A Review of Symmetry Algebras of Quantum Matrix Models in the Large-N Limit

TL;DR

This review introduces two infinite-dimensional Lie algebras associated with quantum matrix models in the large-N limit, unifying their description and exploring their properties and connections to other well-known algebras.

Contribution

It provides a comprehensive, detailed presentation of the symmetry algebras of quantum matrix models, including new properties and their relation to established algebras.

Findings

Identification of two key Lie algebras for open and closed string sectors

These algebras are quotients of a larger algebra

Connections to Cuntz, Witt, and Virasoro algebras

Abstract

This is a review article in which we will introduce, in a unifying fashion and with more intermediate steps in some difficult calculations, two infinite-dimensional Lie algebras of quantum matrix models, one for the open string sector and one for the closed string sector. Physical observables of quantum matrix models in the large-N limit can be expressed as elements of these Lie algebras.
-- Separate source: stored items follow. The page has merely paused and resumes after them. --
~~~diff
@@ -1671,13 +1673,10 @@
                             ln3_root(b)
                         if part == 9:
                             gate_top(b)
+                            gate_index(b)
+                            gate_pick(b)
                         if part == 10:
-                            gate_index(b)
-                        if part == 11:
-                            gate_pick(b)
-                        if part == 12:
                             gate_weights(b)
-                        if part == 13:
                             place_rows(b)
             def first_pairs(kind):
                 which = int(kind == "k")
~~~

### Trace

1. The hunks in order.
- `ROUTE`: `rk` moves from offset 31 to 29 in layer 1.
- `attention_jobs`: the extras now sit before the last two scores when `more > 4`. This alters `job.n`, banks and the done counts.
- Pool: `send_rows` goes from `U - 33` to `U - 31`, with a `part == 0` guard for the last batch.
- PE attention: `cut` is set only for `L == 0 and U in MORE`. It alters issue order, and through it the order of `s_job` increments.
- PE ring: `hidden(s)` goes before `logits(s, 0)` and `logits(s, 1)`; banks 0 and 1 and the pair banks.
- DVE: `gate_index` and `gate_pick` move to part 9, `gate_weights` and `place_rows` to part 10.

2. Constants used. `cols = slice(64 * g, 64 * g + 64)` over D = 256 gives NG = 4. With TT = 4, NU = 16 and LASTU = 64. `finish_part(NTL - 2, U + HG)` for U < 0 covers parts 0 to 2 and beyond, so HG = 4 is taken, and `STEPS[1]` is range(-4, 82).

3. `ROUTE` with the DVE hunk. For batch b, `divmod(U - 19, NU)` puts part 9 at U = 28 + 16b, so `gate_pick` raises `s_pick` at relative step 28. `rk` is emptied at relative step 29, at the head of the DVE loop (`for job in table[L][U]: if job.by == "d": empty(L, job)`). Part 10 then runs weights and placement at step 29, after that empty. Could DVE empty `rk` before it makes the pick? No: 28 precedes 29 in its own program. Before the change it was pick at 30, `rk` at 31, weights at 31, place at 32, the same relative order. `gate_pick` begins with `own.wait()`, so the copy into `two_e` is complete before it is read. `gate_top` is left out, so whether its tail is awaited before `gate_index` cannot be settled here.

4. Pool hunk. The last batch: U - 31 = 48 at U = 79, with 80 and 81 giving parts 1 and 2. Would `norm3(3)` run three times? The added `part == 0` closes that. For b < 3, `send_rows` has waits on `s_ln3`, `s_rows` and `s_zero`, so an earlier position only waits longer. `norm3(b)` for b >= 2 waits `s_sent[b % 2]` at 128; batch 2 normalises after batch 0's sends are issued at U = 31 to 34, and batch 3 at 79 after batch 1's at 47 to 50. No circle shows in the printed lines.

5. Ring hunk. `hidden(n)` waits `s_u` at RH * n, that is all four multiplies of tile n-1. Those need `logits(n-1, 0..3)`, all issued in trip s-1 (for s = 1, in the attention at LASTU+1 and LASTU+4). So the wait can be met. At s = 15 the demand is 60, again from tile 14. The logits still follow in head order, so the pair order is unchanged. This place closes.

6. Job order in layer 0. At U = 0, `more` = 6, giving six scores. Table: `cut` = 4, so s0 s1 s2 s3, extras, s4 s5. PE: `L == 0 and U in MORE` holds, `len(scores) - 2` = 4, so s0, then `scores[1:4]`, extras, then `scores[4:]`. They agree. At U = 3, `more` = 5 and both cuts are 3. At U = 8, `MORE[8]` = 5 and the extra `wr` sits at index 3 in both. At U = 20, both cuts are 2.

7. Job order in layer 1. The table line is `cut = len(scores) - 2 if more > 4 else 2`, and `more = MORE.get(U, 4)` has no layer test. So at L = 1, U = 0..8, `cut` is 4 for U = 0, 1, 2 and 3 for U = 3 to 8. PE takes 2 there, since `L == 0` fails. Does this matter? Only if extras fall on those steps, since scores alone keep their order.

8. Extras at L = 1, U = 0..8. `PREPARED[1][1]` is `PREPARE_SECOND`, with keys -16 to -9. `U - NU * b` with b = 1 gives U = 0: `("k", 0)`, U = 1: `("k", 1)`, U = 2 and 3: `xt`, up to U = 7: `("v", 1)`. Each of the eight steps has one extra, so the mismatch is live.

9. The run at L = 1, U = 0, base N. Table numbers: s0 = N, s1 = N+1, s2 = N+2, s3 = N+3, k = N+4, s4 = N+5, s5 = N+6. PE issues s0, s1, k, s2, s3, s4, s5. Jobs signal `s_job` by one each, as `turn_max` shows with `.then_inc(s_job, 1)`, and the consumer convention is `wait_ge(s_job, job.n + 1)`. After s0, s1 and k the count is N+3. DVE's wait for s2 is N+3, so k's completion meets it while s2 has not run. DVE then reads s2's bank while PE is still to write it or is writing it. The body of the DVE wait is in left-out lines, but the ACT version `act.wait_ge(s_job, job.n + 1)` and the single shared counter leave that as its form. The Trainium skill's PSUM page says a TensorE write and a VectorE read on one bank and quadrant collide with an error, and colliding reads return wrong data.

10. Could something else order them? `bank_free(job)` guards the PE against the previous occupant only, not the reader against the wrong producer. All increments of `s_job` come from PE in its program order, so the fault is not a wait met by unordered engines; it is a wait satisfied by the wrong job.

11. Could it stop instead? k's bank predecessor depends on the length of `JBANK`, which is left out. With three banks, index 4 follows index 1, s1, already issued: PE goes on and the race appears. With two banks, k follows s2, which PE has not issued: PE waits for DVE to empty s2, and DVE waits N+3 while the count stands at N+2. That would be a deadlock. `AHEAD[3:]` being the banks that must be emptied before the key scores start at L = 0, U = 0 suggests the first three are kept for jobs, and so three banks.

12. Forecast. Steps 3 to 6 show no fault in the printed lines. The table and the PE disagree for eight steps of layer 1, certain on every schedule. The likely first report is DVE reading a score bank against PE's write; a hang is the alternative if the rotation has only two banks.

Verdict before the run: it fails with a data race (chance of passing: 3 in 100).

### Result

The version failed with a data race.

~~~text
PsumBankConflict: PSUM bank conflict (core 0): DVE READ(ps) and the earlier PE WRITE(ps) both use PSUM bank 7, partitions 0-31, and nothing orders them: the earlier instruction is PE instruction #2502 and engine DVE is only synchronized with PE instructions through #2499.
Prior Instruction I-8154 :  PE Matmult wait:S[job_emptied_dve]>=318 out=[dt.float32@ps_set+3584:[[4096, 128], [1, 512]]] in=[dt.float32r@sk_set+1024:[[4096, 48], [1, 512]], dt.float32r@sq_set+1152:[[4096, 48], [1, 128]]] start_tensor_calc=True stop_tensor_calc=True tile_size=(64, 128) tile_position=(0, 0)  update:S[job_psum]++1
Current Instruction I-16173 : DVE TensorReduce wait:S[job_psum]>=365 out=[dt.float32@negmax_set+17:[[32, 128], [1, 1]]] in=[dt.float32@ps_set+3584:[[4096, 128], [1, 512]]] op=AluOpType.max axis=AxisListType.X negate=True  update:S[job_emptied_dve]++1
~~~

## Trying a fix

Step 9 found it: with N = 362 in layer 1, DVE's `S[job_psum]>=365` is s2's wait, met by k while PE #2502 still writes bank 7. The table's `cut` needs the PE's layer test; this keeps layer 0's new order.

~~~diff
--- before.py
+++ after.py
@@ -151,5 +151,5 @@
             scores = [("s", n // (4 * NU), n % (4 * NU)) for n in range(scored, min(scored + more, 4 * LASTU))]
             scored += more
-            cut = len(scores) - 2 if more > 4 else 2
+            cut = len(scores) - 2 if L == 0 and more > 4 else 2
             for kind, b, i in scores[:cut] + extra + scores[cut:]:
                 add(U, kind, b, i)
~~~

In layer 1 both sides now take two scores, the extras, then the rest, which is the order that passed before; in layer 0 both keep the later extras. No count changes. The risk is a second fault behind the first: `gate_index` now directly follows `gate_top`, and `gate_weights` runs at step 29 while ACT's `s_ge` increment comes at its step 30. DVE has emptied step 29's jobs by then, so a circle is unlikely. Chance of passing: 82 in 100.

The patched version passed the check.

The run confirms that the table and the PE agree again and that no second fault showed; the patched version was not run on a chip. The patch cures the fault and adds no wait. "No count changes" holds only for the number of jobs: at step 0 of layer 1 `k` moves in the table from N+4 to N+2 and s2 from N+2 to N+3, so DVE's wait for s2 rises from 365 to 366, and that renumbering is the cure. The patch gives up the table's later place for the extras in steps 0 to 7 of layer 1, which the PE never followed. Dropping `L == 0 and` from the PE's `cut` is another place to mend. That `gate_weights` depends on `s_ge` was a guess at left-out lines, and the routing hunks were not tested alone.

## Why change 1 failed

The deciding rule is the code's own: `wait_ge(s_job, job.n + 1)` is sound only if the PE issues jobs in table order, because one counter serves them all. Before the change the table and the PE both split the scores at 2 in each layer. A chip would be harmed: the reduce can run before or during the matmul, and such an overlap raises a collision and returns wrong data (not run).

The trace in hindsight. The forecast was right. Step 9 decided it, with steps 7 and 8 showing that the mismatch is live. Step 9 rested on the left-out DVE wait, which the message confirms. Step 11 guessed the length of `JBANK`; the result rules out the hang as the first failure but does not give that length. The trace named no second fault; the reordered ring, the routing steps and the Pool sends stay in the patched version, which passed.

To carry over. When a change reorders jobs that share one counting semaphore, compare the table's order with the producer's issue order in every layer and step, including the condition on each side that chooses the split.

We will see that both algebras arise as quotient algebras of a larger Lie algebra. We will also discuss some properties of these Lie algebras not published elsewhere yet, and briefly review their relationship with well-known algebras like the Cuntz algebra, the Witt algebra and the Virasoro algebra. We will also review how Yang--Mills theory, various low energy effective models of string theory, quantum gravity, string-bit models, and quantum spin chain models can be formulated as quantum matrix models. Studying these algebras thus help us understand the common symmetry of these physical systems.